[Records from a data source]

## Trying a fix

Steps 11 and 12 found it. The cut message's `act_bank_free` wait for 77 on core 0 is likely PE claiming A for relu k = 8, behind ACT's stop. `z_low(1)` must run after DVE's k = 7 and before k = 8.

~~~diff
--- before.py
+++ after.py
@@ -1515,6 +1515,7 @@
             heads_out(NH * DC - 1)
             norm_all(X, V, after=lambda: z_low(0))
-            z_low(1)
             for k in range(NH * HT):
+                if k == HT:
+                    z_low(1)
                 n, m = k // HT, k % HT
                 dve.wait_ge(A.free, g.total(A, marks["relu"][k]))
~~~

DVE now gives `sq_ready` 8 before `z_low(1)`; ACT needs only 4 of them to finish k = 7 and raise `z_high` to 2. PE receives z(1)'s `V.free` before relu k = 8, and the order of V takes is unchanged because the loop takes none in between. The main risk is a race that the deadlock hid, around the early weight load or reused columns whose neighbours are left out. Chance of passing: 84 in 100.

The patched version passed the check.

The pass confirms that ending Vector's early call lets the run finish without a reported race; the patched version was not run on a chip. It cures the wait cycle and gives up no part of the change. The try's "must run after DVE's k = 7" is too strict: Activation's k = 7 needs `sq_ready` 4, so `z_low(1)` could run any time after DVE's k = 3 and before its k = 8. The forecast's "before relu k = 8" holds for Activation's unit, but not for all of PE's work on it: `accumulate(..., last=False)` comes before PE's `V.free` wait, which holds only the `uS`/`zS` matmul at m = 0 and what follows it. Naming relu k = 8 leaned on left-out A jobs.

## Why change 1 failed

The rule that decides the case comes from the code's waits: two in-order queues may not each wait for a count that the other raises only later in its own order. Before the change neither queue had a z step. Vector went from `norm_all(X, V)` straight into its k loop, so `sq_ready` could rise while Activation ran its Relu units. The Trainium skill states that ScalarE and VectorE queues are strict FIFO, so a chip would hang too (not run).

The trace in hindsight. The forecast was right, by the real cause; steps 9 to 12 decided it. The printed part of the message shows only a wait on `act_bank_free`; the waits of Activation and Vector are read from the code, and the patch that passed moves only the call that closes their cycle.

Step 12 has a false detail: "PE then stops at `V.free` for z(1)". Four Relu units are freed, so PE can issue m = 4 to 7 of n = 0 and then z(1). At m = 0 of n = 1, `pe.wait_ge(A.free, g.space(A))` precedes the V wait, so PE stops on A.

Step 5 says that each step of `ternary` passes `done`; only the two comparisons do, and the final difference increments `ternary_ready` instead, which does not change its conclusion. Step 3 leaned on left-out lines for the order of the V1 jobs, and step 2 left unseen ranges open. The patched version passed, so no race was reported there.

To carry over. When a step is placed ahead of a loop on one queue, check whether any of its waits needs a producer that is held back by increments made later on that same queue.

What this task involves
Each line of the records should be repeated exactly as it stands.

Response to the exercise
## Trying a fix

Steps 11 and 12 found it. The cut message's `act_bank_free` wait for 77 on core 0 is likely PE claiming A for relu k = 8, behind ACT's stop. `z_low(1)` must run after DVE's k = 7 and before k = 8.

~~~diff
--- before.py
+++ after.py
@@ -1515,6 +1515,7 @@
             heads_out(NH * DC - 1)
             norm_all(X, V, after=lambda: z_low(0))
-            z_low(1)
             for k in range(NH * HT):
+                if k == HT:
+                    z_low(1)
                 n, m = k // HT, k % HT
                 dve.wait_ge(A.free, g.total(A, marks["relu"][k]))
~~~

DVE now gives `sq_ready` 8 before `z_low(1)`; ACT needs only 4 of them to finish k = 7 and raise `z_high` to 2. PE receives z(1)'s `V.free` before relu k = 8, and the order of V takes is unchanged because the loop takes none in between. The main risk is a race that the deadlock hid, around the early weight load or reused columns whose neighbours are left out. Chance of passing: 84 in 100.

The patched version passed the check.

The pass confirms that ending Vector's early call lets the run finish without a reported race; the patched version was not run on a chip. It cures the wait cycle and gives up no part of the change. The try's "must run after DVE's k = 7" is too strict: Activation's k = 7 needs `sq_ready` 4, so `z_low(1)` could run any time after DVE's k = 3 and before its k = 8. The forecast's "before relu k = 8" holds for Activation's unit, but not for all of PE's work on it: `accumulate(..., last=False)` comes before PE's `V.free` wait, which holds only the `uS`/`zS` matmul at m = 0 and what follows it. Naming relu k = 8 leaned on left-out A jobs.

## Why change 1 failed

The rule that decides the case comes from the code's waits: two in-order queues may not each wait for a count that the other raises only later in its own order. Before the change neither queue had a z step. Vector went from `norm_all(X, V)` straight into its k loop, so `sq_ready` could rise while Activation ran its Relu units. The Trainium skill states that ScalarE and VectorE queues are strict FIFO, so a chip would hang too (not run).

The trace in hindsight. The forecast was right, by the real cause; steps 9 to 12 decided it. The printed part of the message shows only a wait on `act_bank_free`; the waits of Activation and Vector are read from the code, and the patch that passed moves only the call that closes their cycle.

Step 12 has a false detail: "PE then stops at `V.free` for z(1)". Four Relu units are freed, so PE can issue m = 4 to 7 of n = 0 and then z(1). At m = 0 of n = 1, `pe.wait_ge(A.free, g.space(A))` precedes the V wait, so PE stops on A.

Step 5 says that each step of `ternary` passes `done`; only the two comparisons do, and the final difference increments `ternary_ready` instead, which does not change its conclusion. Step 3 leaned on left-out lines for the order of the V1 jobs, and step 2 left unseen ranges open. The patched version passed, so no race was reported there.

To carry over. When a step is placed ahead of a loop on one queue, check whether any of its waits needs a producer that is held back by increments made later on that same queue.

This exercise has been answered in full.